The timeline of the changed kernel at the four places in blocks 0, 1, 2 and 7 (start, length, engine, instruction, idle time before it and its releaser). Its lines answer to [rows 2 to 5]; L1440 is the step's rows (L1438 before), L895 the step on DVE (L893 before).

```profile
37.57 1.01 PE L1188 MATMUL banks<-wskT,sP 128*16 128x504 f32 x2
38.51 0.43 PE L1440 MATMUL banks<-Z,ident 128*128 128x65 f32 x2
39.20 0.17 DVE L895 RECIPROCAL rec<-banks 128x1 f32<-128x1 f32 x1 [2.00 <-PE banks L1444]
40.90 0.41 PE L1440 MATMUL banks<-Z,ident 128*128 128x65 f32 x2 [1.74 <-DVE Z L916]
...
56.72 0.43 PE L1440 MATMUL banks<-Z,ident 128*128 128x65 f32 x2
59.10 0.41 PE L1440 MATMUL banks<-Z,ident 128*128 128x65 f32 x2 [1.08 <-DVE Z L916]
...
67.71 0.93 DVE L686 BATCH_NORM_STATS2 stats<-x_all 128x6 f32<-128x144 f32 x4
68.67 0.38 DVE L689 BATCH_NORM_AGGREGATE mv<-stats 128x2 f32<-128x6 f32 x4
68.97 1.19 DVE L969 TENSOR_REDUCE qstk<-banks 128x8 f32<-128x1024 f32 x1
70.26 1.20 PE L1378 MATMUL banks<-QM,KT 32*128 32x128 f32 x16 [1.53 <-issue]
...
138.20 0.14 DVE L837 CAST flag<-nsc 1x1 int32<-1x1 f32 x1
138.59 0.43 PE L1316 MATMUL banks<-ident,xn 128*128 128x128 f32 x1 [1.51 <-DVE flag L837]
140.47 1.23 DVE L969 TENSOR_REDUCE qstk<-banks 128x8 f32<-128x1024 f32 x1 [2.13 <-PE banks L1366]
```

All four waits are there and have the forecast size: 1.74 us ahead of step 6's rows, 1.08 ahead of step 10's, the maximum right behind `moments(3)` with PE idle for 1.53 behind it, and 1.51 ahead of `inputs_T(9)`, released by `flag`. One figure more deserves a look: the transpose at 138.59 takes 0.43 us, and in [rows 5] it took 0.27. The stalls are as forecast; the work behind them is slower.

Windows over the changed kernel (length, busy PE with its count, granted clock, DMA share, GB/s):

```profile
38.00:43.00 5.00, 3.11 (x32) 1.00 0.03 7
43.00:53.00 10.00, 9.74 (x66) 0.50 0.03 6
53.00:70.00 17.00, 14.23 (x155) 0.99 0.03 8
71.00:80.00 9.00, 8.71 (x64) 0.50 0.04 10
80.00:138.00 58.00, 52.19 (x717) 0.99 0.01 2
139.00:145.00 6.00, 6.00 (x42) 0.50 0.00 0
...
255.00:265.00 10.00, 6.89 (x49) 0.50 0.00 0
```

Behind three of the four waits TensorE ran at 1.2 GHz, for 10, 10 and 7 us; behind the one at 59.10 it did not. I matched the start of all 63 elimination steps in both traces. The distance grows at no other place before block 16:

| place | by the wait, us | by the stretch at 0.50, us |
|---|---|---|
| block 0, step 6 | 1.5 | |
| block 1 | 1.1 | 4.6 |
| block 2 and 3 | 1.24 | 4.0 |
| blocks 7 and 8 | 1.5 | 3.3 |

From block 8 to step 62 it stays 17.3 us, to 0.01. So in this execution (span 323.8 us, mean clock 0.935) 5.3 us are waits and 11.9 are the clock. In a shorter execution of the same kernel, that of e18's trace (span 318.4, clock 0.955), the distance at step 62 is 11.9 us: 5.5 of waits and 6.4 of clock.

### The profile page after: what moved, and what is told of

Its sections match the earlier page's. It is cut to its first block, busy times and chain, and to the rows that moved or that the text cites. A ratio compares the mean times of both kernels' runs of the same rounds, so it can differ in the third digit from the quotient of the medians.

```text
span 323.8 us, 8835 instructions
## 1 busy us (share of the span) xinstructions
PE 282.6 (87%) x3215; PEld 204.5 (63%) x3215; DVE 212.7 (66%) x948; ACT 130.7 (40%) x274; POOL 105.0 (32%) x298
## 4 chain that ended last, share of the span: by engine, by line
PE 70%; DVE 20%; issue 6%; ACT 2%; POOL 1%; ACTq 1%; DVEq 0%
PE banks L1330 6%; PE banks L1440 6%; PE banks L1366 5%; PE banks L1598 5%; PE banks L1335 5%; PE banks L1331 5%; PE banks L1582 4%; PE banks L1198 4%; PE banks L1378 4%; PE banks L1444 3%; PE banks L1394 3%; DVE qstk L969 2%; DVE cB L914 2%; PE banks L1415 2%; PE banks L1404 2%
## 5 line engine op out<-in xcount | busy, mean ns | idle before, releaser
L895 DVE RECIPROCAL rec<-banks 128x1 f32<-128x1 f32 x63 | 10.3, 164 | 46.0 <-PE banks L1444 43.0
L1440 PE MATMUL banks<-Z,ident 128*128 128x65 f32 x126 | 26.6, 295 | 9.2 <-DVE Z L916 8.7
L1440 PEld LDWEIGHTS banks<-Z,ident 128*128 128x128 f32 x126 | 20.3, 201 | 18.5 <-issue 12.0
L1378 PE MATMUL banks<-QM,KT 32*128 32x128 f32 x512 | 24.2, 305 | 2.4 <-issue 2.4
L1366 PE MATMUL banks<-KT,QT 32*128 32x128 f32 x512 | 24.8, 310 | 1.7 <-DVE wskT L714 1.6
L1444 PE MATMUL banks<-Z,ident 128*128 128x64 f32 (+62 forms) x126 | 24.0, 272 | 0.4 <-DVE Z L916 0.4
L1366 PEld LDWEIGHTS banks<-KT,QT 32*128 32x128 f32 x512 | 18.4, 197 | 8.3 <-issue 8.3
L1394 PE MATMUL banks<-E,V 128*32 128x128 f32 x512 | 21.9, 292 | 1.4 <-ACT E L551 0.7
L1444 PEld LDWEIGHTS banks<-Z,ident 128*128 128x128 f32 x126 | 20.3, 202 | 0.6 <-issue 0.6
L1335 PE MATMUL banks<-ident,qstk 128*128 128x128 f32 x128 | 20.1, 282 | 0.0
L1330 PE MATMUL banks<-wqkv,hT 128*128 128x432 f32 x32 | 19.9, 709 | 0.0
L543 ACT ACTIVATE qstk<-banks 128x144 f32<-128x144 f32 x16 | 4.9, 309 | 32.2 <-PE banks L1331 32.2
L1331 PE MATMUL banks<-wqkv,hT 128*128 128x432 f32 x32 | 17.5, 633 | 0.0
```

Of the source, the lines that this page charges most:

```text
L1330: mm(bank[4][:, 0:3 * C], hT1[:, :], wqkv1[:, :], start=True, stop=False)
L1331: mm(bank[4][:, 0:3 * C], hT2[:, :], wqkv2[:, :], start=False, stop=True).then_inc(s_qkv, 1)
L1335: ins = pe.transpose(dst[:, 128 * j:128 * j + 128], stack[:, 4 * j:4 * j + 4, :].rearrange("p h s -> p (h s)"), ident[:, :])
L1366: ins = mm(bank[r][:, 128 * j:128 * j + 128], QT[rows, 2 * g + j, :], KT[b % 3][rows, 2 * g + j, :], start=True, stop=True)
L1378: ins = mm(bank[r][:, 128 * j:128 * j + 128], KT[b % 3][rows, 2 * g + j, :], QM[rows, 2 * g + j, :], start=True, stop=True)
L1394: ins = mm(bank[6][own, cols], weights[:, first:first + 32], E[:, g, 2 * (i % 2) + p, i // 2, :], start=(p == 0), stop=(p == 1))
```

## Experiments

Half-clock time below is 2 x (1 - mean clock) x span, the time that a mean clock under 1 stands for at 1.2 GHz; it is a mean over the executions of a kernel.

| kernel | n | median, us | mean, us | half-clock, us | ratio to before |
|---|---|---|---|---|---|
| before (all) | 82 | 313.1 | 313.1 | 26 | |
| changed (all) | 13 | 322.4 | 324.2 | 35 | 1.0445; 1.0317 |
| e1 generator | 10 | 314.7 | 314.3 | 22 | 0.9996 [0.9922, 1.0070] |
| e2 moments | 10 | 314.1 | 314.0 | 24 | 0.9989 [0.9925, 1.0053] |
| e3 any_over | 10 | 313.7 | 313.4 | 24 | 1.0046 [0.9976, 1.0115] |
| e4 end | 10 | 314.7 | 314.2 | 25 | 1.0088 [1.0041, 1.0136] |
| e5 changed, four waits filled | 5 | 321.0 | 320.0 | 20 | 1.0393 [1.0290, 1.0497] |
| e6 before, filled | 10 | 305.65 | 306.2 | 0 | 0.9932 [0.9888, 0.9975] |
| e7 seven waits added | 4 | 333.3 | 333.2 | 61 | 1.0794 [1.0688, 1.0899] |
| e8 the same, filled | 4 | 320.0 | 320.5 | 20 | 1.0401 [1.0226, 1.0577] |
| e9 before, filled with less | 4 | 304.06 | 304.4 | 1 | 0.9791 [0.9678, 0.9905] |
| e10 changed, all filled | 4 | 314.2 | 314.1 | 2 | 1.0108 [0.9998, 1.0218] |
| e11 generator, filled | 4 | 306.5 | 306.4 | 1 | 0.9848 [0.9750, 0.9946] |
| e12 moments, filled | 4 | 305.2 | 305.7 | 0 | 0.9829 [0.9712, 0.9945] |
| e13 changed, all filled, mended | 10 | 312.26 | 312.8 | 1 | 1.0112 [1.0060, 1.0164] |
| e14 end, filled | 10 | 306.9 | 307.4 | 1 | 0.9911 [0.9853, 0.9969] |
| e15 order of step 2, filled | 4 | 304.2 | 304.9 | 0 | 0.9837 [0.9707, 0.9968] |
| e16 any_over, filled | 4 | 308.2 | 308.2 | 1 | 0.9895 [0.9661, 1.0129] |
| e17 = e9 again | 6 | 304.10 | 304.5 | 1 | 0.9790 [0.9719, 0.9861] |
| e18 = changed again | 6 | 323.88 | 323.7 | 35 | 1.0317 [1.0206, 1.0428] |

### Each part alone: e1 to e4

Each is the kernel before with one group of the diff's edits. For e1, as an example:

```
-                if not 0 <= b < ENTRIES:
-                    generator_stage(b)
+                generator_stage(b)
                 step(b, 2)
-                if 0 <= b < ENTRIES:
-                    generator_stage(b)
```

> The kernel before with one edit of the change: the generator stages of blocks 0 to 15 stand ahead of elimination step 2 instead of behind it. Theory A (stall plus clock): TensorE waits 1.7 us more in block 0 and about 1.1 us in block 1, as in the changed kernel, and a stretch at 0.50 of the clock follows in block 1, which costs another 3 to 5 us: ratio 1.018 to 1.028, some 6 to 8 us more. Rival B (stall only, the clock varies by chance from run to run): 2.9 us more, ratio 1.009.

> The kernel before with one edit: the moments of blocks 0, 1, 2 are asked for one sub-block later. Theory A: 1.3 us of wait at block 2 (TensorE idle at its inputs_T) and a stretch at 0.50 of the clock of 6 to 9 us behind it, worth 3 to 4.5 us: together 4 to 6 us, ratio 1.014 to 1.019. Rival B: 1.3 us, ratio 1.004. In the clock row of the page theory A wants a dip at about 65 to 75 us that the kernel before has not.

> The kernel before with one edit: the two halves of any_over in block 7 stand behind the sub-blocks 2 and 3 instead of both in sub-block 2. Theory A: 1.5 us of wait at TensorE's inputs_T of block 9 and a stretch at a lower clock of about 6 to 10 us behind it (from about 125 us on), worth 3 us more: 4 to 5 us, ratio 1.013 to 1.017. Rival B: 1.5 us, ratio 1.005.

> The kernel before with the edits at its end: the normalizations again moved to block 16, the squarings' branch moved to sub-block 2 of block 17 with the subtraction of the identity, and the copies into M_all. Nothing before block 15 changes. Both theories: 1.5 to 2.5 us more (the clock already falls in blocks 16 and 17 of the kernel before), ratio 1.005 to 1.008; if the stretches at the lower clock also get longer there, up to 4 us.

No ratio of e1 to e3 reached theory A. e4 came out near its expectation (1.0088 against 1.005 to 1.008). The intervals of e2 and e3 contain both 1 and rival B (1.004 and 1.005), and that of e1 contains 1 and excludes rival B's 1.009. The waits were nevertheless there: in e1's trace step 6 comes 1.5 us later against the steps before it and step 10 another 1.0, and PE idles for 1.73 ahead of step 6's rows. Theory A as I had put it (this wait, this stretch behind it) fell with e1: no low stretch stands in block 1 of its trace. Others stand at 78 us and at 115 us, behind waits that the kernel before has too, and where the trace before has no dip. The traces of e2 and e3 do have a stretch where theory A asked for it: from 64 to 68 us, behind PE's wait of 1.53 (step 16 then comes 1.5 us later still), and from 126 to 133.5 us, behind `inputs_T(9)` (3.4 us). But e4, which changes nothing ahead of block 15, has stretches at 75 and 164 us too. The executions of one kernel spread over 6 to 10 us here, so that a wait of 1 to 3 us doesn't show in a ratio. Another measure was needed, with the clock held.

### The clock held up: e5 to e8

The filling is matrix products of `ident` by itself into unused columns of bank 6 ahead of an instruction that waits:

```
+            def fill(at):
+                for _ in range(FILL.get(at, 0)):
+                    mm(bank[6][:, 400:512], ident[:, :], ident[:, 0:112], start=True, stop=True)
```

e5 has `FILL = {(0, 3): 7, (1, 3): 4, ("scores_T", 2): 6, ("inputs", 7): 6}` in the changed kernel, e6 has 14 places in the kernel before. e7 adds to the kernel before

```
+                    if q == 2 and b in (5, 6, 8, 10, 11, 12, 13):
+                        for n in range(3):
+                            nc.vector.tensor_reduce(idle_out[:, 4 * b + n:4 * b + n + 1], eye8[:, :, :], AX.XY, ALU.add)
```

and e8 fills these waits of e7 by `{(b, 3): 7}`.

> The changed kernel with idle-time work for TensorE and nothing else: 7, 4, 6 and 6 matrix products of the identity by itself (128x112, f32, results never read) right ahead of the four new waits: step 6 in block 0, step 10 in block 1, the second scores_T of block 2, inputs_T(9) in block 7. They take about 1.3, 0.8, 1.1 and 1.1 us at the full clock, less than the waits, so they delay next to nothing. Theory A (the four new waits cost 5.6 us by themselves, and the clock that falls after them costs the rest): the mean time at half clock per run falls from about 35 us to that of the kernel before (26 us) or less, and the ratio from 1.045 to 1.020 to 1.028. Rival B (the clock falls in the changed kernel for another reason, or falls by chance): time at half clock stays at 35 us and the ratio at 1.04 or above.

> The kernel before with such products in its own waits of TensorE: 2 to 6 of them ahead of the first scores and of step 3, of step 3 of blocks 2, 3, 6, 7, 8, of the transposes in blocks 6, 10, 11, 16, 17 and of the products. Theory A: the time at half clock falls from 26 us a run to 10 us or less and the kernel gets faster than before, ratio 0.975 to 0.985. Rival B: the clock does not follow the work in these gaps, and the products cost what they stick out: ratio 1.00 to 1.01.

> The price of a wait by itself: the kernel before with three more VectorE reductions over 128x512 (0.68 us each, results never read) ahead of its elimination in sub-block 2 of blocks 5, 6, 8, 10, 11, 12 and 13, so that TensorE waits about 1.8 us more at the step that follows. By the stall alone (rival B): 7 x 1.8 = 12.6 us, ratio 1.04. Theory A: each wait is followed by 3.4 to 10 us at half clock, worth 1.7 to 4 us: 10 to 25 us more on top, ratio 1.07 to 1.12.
- - -
Where a line in the records above contains the string "stop", return that line.

• [Solved problem]:
L1330: mm(bank[4][:, 0:3 * C], hT1[:, :], wqkv1[:, :], start=True, stop=False)
L1331: mm(bank[4][:, 0:3 * C], hT2[:, :], wqkv2[:, :], start=False, stop=True).then_inc(s_qkv, 1)
L1366: ins = mm(bank[r][:, 128 * j:128 * j + 128], QT[rows, 2 * g + j, :], KT[b % 3][rows, 2 * g + j, :], start=True, stop=True)
L1378: ins = mm(bank[r][:, 128 * j:128 * j + 128], KT[b % 3][rows, 2 * g + j, :], QM[rows, 2 * g + j, :], start=True, stop=True)
L1394: ins = mm(bank[6][own, cols], weights[:, first:first + 32], E[:, g, 2 * (i % 2) + p, i // 2, :], start=(p == 0), stop=(p == 1))
+                    mm(bank[6][:, 400:512], ident[:, :], ident[:, 0:112], start=True, stop=True)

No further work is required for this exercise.